What hardware do you have it running on? Do you feel you could replace the front...

sosodev · 2026-03-04T20:44:12 1772657052

Around 20ish tokens a second with 6-bit quant at very long context lengths on my AMD AI Max 395+

I’m trying to use local models whenever possible. Still need to lean on the frontier models sometimes.

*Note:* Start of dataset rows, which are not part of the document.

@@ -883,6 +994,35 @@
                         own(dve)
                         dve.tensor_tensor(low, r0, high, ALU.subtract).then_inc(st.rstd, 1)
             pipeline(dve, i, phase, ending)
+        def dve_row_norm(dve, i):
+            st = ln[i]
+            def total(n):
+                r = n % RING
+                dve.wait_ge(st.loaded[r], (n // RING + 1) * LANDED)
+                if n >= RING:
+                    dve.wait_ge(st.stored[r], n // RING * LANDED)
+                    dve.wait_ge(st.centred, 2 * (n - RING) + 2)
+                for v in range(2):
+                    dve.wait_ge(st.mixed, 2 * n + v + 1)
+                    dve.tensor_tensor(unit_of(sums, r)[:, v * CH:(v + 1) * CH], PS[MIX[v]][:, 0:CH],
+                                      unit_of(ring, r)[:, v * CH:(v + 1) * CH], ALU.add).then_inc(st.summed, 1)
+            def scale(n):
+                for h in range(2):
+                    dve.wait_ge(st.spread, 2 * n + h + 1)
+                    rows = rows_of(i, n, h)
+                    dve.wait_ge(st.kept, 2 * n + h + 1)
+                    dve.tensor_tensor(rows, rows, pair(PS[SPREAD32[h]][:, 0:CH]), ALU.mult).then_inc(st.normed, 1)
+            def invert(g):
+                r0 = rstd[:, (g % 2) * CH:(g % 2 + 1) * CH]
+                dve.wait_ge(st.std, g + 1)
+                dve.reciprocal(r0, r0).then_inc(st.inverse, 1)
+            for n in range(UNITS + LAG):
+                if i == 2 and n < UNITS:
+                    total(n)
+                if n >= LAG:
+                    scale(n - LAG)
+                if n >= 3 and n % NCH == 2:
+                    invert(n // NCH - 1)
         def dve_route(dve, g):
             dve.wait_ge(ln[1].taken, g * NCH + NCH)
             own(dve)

bigyabai · 2026-03-04T17:43:46 1772646226

I'm getting ~30 tok/s on the A3B model with my 3070 Ti and 32k context.

> Do you feel you could replace the frontier models with it for everyday coding? Would/will you?

Probably not yet, but it's really good at composing shell commands. For scripting or one-liner generation, the A3B is really good. The web development skills are markedly better than Qwen's prior models in this parameter range, too.

jasonjmcghee · 2026-03-05T15:03:24 1772723004

That seems oddly low / slower by a fair amount than i get on my m4. (I believe it was ~45 tok/s?)

What quant are you using? How much ram does it have?

politelemon · 2026-03-04T18:28:11 1772648891

60 to 70 on a 5080, but only tinkering for now. The smaller models seem exceptionally good for what they are, and some can even do OCR reliably.

cpburns2009 · 2026-03-06T14:10:50 1772806250

What quantization are you running on the 5080? I'm waiting to receive mine.